Restrict the output to the lines below starting at the one that contains "The reference program's inputs, by name, type and shape, before" and ending at the one that contains "L0_xattn_Wo: bfloat16 [128, 128]", and restate them word for word, both ends included.

START Listed records

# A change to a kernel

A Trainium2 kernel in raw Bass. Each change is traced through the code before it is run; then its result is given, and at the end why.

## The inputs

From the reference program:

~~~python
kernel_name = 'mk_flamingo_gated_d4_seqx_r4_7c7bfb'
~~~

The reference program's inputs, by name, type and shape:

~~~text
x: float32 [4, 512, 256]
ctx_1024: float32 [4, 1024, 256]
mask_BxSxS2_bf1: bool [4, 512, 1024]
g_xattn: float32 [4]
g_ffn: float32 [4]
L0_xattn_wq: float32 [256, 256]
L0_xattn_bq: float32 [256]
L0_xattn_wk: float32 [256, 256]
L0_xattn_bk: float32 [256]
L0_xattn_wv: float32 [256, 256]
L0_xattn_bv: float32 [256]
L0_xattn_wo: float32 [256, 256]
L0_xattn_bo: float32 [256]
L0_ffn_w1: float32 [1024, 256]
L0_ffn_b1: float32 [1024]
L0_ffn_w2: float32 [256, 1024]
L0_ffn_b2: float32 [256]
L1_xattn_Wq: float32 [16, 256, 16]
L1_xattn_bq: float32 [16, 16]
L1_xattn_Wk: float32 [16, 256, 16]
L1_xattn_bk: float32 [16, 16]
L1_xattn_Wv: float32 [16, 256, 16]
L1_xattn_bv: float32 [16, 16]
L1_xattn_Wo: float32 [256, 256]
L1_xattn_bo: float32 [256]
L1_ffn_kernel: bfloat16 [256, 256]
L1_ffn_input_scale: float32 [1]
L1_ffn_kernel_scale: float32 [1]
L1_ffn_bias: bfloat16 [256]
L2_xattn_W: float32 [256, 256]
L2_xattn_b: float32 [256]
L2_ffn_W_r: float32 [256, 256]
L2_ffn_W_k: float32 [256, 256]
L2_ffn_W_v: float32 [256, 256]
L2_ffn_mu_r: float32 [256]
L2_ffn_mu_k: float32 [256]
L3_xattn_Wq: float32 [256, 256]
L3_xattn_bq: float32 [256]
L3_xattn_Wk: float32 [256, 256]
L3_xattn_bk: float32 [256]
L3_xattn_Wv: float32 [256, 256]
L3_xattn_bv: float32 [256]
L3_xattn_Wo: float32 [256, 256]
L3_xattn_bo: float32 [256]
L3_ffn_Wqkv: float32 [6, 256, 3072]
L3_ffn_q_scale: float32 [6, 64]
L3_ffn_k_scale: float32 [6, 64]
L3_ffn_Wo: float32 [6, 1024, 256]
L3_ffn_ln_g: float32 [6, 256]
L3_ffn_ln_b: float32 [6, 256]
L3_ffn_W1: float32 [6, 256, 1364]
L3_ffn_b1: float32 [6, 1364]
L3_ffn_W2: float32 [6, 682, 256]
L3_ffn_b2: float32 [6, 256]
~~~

END Listed records
START Listed records

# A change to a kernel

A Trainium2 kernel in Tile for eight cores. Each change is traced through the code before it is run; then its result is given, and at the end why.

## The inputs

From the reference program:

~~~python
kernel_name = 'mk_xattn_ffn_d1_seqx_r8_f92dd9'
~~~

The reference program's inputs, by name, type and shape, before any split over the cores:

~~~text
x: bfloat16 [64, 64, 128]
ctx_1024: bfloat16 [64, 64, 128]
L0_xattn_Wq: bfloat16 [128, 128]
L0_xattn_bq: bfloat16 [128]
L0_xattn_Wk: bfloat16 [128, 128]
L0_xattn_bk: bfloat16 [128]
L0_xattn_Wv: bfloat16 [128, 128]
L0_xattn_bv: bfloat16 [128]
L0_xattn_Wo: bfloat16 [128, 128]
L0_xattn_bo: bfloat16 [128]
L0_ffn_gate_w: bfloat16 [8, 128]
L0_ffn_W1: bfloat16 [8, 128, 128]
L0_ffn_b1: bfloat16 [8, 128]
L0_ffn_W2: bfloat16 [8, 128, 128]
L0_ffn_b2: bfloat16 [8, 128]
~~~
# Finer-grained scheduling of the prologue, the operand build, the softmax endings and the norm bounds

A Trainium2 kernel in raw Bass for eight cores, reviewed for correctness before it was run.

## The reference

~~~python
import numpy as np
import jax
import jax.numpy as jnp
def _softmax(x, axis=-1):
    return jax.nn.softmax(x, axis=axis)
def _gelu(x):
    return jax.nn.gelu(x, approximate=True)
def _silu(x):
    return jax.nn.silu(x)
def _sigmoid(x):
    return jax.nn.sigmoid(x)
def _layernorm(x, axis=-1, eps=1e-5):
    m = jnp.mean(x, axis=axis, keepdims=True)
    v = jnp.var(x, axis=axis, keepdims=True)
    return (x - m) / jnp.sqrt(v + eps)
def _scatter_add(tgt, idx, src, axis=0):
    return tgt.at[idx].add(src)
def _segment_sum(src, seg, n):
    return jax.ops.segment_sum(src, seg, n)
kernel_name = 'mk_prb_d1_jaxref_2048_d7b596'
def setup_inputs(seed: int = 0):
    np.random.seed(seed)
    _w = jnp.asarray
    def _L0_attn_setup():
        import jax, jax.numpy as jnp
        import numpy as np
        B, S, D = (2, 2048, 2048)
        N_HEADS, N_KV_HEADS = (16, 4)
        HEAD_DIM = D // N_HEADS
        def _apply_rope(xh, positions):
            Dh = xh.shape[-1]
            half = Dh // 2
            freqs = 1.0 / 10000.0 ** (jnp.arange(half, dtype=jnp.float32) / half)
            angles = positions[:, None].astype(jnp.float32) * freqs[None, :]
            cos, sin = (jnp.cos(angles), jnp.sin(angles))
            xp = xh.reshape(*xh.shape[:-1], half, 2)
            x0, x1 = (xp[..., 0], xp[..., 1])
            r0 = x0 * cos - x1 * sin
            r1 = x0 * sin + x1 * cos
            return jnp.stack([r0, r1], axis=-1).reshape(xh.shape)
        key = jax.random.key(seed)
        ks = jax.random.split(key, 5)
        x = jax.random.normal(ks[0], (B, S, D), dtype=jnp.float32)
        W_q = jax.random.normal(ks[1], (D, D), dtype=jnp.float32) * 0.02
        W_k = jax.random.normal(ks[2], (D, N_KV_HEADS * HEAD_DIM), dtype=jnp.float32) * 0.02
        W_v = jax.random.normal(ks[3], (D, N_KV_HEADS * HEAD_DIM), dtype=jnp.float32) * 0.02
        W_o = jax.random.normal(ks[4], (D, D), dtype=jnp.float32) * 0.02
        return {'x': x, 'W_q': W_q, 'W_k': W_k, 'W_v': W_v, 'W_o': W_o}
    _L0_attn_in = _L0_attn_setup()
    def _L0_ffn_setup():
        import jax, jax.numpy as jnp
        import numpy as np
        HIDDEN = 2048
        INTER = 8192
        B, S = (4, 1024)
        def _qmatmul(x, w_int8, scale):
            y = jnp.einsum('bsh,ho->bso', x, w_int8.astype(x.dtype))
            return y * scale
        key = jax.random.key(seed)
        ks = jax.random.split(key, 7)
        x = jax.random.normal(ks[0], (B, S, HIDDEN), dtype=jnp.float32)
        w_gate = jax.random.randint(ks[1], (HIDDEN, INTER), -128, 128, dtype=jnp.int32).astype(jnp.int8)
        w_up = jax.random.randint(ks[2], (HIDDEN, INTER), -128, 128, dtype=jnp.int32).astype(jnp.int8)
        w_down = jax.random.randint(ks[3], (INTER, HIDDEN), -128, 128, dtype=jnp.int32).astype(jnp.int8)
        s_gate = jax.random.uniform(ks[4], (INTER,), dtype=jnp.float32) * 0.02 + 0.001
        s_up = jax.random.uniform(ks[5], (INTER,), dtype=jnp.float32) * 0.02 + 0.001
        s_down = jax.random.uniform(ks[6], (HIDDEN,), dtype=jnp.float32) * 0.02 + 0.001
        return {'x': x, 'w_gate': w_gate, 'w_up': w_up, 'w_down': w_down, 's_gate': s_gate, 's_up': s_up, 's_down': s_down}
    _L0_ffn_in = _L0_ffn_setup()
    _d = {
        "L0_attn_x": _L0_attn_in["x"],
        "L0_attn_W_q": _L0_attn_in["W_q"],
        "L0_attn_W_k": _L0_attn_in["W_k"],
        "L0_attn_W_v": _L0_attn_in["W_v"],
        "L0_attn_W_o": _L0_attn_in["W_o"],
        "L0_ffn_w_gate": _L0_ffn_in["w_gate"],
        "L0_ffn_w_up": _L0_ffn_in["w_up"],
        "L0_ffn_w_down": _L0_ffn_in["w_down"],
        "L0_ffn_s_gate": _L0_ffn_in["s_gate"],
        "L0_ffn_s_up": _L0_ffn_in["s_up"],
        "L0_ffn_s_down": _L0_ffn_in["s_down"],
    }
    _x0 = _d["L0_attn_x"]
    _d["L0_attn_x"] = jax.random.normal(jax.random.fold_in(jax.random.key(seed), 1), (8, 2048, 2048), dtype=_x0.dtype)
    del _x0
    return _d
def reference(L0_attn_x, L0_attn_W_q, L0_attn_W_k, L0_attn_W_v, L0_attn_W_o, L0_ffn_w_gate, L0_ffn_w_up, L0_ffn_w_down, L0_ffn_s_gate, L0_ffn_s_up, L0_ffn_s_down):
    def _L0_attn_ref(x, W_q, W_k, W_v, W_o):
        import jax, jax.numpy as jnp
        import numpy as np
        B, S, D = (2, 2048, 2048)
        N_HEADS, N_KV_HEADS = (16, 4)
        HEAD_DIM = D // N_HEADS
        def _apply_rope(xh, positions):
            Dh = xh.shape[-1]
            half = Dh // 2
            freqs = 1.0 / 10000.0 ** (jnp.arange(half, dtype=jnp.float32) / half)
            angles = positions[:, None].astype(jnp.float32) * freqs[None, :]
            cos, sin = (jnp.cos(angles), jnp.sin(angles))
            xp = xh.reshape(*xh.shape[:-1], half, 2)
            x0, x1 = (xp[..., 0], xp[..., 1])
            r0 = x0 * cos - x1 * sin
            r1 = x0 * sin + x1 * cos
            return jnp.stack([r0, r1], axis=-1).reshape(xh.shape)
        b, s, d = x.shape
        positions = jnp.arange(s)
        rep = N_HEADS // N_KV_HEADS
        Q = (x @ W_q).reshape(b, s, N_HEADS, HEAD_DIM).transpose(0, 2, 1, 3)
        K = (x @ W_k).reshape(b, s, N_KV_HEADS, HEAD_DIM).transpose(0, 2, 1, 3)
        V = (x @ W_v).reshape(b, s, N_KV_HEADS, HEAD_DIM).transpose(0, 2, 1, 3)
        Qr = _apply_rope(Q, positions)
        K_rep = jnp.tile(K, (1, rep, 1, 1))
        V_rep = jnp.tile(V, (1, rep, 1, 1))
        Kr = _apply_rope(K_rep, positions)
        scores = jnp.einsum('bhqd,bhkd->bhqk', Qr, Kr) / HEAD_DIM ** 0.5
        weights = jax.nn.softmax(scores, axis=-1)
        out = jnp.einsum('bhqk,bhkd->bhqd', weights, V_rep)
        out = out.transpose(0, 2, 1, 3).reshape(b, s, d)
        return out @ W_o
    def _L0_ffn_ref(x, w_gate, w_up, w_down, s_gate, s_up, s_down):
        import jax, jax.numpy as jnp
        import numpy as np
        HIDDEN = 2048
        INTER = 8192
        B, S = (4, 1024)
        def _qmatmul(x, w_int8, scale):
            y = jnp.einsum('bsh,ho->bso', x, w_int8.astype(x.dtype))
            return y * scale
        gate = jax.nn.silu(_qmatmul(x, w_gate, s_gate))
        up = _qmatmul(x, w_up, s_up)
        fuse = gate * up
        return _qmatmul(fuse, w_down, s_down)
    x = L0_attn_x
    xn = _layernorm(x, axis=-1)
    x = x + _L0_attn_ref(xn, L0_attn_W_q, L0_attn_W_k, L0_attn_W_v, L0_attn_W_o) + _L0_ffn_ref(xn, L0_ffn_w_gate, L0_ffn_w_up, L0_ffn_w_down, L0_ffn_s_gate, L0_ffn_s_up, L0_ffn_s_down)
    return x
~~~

END Listed records

■ Answer to this exercise
The reference program's inputs, by name, type and shape, before any split over the cores:

~~~text
x: bfloat16 [64, 64, 128]
ctx_1024: bfloat16 [64, 64, 128]
L0_xattn_Wq: bfloat16 [128, 128]
L0_xattn_bq: bfloat16 [128]
L0_xattn_Wk: bfloat16 [128, 128]
L0_xattn_bk: bfloat16 [128]
L0_xattn_Wv: bfloat16 [128, 128]
L0_xattn_bv: bfloat16 [128]
L0_xattn_Wo: bfloat16 [128, 128]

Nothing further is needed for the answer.